But I would like a £5 note for everyone that has told me he was in the army and was a sniper. Had a few of those, and most couldn't hit barn door at 20yds.
 
I had a boss when I was still in the forces who had a wonderful sign on his desk that he would reveal at the appropriate moment

I have to admit to copying it and using it myself

Not original but always made me chuckle

It read

'' I'm partial to a bit of bull***t myself but I do enjoy listening to a real expert - you were saying ....? ''
 
Same gentleman also had a tin of air freshener on his desk that he had taped over and rewritten the words ''bullsh*t repellent'' - which he would lavishly spray in the air when you came up with some 'bone' excuse
 
Anyone watched 'Meat Eater' on Netflix? Do so - super programme.

And then listen out for people recounting, perfectly, some of the episodes as if it happened to them. Until I started watching it, I couldn't understand why there seemed to be such a huge and sudden surge in the number of UK stalkers hunting in the Pacific Northwest, Alaska, Wyoming, the Canadian arctic etc etc.
 
I actually think it is the opposite way round and that these people have such delusions of grandeur that they sort of believe their own lies.....

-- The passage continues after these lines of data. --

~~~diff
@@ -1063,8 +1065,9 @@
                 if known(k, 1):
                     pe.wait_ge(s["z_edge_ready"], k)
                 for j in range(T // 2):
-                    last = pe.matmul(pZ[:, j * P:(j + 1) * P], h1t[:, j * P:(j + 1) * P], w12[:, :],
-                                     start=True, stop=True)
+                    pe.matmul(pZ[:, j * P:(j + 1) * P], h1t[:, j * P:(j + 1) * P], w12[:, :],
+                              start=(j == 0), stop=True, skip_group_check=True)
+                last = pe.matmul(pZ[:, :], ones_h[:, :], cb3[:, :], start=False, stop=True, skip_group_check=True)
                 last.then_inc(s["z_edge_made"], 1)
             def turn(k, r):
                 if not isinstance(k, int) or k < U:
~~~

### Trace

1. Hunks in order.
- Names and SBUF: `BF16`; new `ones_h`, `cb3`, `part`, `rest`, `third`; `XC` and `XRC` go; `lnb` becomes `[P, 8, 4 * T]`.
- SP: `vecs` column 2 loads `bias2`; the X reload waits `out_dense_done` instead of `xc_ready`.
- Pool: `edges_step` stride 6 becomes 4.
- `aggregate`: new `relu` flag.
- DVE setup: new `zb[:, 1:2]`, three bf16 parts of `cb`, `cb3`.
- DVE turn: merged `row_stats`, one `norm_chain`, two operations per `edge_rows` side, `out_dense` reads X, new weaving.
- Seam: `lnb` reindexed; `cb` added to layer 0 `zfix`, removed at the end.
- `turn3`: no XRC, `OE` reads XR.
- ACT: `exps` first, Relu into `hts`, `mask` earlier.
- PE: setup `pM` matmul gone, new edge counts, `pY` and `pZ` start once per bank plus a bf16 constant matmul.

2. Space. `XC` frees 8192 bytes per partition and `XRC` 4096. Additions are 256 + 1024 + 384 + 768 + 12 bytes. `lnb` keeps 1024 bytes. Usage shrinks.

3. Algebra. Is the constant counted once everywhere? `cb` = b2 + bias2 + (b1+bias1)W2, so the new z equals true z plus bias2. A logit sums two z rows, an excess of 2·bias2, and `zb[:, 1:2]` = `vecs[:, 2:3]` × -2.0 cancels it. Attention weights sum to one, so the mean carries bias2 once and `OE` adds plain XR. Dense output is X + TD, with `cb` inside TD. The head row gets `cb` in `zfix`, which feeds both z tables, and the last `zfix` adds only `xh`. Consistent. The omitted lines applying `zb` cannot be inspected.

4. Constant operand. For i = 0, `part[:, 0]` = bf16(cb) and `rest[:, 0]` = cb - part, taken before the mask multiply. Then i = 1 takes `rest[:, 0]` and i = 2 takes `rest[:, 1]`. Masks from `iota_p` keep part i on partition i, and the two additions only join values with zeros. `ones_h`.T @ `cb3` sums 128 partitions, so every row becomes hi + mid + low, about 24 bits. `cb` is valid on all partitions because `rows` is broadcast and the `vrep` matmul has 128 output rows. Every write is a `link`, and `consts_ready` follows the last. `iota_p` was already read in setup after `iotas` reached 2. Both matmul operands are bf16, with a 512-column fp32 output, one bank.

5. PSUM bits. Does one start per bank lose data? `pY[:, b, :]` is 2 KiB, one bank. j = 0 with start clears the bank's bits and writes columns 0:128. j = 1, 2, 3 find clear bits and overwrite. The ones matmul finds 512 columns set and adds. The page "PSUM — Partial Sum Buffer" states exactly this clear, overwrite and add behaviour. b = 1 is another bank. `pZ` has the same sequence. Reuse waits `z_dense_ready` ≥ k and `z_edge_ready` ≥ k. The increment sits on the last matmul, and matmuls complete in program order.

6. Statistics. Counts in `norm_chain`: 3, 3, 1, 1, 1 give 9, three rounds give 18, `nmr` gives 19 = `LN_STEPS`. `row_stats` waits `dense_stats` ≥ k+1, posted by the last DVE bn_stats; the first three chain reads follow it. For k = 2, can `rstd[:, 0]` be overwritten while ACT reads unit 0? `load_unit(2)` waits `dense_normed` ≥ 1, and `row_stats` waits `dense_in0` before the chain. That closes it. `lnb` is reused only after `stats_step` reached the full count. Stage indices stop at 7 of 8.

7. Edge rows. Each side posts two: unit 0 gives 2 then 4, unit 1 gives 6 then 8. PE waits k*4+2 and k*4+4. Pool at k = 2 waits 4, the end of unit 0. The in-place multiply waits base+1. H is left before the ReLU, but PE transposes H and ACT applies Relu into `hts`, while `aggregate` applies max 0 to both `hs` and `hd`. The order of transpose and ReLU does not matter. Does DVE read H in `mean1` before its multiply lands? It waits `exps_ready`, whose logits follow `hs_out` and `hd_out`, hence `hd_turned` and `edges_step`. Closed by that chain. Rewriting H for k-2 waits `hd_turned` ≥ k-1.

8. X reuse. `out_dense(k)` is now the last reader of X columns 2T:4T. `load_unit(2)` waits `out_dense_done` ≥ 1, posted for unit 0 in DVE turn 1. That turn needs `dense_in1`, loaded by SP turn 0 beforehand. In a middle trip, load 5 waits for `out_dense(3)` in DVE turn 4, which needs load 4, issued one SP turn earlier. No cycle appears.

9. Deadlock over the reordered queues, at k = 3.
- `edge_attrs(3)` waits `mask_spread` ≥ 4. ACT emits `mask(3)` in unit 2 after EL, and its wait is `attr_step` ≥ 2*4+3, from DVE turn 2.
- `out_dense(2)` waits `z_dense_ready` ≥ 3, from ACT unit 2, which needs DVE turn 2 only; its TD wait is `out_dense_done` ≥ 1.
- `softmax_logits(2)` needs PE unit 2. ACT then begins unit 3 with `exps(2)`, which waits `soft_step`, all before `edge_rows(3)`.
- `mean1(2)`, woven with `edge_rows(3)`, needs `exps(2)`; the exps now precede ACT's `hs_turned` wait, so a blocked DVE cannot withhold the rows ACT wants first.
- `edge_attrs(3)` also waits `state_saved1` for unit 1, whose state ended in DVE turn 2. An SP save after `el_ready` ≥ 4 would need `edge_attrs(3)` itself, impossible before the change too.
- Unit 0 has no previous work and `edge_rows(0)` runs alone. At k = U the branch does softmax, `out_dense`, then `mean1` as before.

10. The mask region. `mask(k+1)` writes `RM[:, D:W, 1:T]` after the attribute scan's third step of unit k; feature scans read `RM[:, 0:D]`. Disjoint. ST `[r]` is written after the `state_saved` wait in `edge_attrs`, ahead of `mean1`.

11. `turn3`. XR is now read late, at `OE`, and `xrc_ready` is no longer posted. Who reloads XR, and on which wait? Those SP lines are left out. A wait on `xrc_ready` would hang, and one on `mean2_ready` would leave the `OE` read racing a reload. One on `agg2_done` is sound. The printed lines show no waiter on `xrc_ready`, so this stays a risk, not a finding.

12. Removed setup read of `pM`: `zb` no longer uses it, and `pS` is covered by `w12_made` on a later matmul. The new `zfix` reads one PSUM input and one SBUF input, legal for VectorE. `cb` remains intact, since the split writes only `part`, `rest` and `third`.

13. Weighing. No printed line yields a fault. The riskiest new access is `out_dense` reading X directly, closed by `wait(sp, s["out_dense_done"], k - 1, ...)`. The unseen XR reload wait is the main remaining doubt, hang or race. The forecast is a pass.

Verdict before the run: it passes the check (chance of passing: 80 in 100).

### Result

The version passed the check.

I love it when I meet one of these folk and I always encourage them to lie more (for my own personal amusement) by pretending to be impressed and I like to see how extreme they can get!
I once met a guy when I was catching fish from my local pier (in Cornwall) who told me that many years ago he had actually caught a 15ft Tiger Shark from that very pier I was fishing from! Another chap told me he'd caught a 250lb Conger Eel here. Fishermen always seem to take it one step too far.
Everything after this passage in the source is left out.